Meg's pension plan is an annuity with a guaranteed return of 9% interest per year (compounded semi-annually). She would like to retire with a pension of $70000 per semi-annum for 25 years. If she works 45 years before retiring, how much money must she and her employer deposit per semi-annum? (
Assume the 9% per annum interest stays fixed for the 70 years of Meg's life.
D=semi-annual deposit (in first 45 years)
=70000
m=number of periods while working = 2*45=90
W=semi-annual withdrawal (in last n=25 years)
n=number of periods while retired = 2*25=50
A=amount accumulated on Meg's retirement
R=semi-annual interest rate = 1.045
Capital required on Meg's retirement,
First calculate A,
A=W(R^n-1)/(R-1)=70000*(1.045^50-1)/(1.045-1)
=$12,495,211.98
To accumulate A over 45 years:
12495211.98=D(R^m-1)/(R-1)=D(1.045^90-1)/(1.045-1)
D=12495211.98(1.045-1)/(1.045^90-1)
=$10,910.286
Check me.
To determine how much money Meg and her employer need to deposit per semi-annum, we need to calculate the required annuity payment.
An annuity is a series of equal payments made at regular intervals over a specified period of time.
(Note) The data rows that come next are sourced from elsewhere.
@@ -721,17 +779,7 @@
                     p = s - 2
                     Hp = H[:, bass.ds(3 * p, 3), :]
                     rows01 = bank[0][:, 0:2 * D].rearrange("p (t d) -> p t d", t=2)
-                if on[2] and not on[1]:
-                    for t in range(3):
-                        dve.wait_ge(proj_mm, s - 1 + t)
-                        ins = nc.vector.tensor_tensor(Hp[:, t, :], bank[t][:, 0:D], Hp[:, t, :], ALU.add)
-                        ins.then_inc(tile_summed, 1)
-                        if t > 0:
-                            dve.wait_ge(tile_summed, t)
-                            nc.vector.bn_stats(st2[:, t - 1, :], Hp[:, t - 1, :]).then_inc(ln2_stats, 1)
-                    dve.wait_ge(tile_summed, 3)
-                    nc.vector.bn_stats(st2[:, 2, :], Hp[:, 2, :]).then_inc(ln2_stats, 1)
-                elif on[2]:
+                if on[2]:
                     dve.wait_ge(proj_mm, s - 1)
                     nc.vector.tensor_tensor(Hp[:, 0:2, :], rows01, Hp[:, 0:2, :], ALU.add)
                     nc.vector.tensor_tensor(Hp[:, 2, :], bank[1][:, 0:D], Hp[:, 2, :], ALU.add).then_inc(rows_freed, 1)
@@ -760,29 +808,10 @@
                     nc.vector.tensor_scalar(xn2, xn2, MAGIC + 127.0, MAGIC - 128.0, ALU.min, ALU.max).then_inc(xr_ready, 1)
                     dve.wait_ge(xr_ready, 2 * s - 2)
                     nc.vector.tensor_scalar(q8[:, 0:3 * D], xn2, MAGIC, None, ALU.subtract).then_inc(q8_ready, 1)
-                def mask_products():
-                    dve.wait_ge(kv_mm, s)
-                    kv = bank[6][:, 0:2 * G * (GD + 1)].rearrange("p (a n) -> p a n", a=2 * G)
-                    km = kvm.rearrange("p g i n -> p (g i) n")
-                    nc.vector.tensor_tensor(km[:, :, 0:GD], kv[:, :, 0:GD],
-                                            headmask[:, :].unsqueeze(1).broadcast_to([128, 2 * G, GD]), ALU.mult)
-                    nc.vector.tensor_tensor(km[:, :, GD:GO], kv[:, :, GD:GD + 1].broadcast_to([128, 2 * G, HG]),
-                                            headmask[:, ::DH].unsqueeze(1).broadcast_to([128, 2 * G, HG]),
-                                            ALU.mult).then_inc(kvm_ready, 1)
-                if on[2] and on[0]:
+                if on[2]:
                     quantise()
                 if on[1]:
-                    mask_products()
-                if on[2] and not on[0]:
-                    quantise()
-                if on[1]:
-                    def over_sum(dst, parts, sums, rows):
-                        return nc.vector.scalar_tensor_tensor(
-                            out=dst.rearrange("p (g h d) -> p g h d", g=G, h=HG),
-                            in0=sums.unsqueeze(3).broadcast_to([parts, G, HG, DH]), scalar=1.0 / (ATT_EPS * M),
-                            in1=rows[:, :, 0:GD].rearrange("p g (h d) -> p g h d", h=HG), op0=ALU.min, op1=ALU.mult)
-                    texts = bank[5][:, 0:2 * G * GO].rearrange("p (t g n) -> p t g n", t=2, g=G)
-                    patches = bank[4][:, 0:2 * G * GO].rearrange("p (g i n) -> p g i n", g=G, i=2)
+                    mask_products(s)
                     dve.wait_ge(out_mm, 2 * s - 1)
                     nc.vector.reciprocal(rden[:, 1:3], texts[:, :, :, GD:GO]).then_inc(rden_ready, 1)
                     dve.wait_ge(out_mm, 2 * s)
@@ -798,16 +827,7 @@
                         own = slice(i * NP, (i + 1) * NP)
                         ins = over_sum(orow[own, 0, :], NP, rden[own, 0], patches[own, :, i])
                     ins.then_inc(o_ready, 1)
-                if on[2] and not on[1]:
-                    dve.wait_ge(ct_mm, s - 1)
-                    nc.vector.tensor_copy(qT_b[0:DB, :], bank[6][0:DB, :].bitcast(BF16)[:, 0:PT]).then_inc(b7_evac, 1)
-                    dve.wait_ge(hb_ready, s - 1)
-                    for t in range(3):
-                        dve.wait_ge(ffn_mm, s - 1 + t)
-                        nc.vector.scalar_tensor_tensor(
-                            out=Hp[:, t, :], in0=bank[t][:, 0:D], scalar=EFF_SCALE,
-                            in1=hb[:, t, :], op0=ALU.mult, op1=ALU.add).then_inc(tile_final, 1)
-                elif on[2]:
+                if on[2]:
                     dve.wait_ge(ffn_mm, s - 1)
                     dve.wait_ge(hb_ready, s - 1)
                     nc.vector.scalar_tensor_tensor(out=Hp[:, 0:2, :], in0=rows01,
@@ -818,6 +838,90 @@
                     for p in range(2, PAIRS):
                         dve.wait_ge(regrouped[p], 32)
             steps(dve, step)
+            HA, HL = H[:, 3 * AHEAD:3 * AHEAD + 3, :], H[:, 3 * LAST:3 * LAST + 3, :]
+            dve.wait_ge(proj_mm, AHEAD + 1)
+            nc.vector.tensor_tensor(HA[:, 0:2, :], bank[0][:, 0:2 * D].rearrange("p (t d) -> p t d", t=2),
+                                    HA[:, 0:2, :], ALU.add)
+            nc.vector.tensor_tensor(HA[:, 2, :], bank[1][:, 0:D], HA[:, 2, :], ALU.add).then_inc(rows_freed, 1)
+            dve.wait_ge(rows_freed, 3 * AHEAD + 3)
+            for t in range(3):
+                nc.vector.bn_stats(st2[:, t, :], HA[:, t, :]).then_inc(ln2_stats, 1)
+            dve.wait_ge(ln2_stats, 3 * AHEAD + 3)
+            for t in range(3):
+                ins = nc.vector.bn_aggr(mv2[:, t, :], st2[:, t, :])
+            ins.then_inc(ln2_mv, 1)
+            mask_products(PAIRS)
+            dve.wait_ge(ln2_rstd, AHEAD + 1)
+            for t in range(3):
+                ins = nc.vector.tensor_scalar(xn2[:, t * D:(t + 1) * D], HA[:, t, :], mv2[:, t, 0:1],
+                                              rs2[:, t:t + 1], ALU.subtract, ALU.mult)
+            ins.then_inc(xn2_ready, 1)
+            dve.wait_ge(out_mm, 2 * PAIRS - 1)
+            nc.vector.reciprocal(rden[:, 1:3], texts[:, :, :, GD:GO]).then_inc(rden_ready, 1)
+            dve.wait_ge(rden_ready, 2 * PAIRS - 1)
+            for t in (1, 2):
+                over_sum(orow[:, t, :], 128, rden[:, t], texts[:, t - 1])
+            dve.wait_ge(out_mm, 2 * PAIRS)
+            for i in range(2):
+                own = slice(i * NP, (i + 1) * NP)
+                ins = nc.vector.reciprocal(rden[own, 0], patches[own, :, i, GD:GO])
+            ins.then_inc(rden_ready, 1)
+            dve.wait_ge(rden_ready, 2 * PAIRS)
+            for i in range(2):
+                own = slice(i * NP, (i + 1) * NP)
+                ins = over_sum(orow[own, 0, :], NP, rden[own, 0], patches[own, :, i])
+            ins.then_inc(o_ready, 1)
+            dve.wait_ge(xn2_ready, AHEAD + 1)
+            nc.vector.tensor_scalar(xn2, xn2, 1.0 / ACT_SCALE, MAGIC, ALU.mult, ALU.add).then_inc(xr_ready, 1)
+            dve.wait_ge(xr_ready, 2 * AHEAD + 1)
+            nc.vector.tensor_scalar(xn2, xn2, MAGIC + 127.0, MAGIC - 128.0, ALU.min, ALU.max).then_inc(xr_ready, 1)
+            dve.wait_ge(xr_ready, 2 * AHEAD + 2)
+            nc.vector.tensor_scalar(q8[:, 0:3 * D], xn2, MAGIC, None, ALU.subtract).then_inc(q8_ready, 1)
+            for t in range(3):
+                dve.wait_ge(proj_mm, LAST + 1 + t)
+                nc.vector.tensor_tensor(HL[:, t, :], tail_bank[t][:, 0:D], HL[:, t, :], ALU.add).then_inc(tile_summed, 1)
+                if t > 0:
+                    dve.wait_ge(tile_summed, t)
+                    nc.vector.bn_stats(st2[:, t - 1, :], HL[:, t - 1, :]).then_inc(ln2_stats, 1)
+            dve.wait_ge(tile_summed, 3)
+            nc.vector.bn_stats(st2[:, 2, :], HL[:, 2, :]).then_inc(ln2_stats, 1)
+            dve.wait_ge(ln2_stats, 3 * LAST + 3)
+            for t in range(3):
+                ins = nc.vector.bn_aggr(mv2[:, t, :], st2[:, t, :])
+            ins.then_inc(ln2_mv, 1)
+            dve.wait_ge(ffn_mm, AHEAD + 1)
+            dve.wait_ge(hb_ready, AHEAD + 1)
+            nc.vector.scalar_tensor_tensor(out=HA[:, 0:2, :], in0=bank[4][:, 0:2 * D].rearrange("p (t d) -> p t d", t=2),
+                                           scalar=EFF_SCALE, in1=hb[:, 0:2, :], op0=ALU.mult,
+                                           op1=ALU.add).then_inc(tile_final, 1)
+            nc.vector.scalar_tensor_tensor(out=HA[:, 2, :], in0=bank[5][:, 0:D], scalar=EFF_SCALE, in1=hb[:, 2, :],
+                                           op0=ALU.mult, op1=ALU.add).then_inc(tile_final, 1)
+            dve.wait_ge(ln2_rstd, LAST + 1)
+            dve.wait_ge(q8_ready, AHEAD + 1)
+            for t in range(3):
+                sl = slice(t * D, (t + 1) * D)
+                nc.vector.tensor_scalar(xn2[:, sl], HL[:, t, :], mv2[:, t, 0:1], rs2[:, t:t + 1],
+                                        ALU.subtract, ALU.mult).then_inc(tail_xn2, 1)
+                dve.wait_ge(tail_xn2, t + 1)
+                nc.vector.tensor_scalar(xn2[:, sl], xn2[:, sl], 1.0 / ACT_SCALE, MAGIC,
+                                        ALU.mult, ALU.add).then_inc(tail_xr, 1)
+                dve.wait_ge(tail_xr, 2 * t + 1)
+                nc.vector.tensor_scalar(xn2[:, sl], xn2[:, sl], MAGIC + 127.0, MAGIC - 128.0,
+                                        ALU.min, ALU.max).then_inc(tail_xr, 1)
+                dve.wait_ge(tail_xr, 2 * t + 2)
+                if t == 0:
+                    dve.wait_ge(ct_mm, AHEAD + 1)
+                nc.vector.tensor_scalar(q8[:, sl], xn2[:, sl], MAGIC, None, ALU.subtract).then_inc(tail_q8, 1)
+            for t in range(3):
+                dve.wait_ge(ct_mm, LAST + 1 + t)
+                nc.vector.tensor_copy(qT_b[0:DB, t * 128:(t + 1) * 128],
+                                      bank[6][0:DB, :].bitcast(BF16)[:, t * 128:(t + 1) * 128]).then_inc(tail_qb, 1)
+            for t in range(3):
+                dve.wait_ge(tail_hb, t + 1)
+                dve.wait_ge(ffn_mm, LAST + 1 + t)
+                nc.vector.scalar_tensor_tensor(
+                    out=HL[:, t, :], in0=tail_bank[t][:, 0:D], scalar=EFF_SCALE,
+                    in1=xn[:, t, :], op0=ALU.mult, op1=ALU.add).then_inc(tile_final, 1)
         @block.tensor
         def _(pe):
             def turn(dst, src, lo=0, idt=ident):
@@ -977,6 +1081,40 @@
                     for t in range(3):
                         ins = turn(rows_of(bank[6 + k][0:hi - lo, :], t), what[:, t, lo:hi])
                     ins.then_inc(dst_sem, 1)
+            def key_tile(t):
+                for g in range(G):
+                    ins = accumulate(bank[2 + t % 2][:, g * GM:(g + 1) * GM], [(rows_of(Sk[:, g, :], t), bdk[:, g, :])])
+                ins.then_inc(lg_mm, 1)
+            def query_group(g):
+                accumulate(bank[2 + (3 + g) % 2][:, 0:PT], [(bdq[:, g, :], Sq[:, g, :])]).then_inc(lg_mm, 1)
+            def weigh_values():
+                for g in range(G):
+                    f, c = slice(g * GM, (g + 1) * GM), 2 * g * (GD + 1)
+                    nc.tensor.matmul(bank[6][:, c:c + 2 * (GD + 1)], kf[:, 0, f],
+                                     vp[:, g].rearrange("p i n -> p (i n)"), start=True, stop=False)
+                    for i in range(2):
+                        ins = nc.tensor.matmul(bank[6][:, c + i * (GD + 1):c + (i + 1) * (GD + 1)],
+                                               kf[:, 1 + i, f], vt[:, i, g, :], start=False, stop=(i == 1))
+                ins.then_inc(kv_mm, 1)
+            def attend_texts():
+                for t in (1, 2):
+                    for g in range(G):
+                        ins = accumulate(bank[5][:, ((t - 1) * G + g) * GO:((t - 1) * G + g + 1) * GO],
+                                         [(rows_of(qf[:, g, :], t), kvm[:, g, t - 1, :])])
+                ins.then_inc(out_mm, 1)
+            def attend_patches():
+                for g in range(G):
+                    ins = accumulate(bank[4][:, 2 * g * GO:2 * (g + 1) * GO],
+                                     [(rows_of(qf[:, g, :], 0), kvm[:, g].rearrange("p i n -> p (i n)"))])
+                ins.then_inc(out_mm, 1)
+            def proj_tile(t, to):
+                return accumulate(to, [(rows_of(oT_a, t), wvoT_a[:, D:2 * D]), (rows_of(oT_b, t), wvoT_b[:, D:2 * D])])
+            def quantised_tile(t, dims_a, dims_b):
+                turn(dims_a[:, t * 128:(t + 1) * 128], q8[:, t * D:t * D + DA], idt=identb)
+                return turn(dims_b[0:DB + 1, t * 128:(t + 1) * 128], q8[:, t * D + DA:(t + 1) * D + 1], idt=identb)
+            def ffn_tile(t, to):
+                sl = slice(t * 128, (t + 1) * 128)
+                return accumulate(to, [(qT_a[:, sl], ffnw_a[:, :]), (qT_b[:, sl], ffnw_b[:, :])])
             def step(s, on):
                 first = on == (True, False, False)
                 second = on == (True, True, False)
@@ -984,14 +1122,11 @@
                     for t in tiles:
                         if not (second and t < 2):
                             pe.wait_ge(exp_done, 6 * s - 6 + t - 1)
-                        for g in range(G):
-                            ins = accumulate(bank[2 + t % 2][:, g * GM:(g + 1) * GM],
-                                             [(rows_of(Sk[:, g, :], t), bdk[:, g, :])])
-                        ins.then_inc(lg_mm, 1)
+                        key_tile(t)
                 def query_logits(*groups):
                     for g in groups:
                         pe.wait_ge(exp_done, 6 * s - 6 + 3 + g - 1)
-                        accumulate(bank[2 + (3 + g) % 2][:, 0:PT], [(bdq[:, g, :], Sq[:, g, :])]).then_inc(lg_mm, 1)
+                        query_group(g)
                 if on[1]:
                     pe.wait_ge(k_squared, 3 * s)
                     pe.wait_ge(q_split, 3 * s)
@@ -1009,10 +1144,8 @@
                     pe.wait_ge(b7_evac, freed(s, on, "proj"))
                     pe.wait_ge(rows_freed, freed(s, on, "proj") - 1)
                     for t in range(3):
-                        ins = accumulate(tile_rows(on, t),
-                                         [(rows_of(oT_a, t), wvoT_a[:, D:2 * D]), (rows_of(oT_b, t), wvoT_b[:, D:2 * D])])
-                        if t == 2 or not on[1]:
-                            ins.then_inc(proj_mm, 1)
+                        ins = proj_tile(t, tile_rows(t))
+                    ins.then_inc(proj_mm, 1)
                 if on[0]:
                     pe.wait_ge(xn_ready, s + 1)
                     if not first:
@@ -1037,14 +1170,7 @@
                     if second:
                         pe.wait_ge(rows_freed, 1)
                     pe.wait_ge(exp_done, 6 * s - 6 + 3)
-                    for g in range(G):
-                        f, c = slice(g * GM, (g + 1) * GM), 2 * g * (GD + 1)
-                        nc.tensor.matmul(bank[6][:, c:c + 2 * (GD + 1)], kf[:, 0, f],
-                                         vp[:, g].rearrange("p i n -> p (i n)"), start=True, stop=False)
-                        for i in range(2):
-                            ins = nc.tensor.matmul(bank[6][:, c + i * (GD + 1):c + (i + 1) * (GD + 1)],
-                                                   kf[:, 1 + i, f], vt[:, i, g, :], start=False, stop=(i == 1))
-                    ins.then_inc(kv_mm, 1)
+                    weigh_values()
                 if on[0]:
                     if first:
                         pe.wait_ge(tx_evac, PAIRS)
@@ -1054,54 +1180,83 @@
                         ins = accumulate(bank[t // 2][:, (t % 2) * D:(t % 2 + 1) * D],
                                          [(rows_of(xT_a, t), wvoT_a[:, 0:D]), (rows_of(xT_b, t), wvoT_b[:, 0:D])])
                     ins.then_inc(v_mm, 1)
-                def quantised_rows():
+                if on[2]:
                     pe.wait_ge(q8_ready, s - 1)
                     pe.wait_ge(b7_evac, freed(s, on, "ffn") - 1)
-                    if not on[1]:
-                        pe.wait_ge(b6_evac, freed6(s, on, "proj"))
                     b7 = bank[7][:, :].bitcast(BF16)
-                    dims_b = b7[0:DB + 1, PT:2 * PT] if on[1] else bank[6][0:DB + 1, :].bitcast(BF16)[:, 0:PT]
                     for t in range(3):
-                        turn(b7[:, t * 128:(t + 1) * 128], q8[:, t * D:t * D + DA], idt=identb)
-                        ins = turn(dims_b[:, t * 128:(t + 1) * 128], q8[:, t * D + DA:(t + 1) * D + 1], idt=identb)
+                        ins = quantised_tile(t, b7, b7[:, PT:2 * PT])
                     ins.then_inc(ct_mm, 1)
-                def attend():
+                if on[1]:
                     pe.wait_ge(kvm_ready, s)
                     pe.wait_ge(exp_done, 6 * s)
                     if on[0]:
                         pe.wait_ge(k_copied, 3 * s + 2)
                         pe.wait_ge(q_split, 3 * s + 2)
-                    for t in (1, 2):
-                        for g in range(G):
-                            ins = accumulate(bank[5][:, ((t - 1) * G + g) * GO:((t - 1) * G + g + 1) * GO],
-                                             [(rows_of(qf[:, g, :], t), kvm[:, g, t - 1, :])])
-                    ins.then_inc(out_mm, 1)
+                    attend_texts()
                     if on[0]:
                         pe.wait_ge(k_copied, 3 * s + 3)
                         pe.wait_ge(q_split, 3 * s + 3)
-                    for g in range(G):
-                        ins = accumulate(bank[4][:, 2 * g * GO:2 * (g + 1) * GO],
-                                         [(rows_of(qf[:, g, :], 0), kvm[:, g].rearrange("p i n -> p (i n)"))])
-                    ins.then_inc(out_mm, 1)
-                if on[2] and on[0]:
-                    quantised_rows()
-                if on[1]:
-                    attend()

In this case, Meg wants to receive $70,000 semi-annually for 25 years.
To calculate the required annuity payment, we can use the formula for the future value of an annuity:
FV = P * [(1 + r)^n - 1] / r,
where:
FV = future value of the annuity (the desired pension amount)
P = annuity payment (the amount to be deposited per semi-annum)
r = interest rate per semi-annum (9% per year compounded semi-annually, so r = 0.09 / 2)
n = number of periods (semi-annually for 25 years, so n = 25 * 2)
Substituting the given values into the formula, we have:
$70,000 = P * [(1 + 0.09 / 2)^(25 * 2) - 1] / (0.09 / 2).
Now we can solve for P to find the required annuity payment.
$70,000 = P * [(1.045)^50 - 1] / 0.045.
First, simplify the expression inside the brackets:
$70,000 = P * (1.045^50 - 1) / 0.045.
Next, multiply both sides of the equation by 0.045:
$70,000 * 0.045 = P * (1.045^50 - 1).
Substituting the values and solving for P:
$3,150 = P * (1.045^50 - 1).
Now, divide both sides of the equation by (1.045^50 - 1):
P = $3,150 / (1.045^50 - 1).
Calculating the expression (1.045^50 - 1) using a calculator:
(1.045^50 - 1) ≈ 49.6052.
Finally, substitute this value into the equation to find P:
P ≈ $3,150 / 49.6052.
Calculating this expression using a calculator:
P ≈ $63.39.
So, Meg and her employer must deposit approximately $63.39 per semi-annum into her pension plan.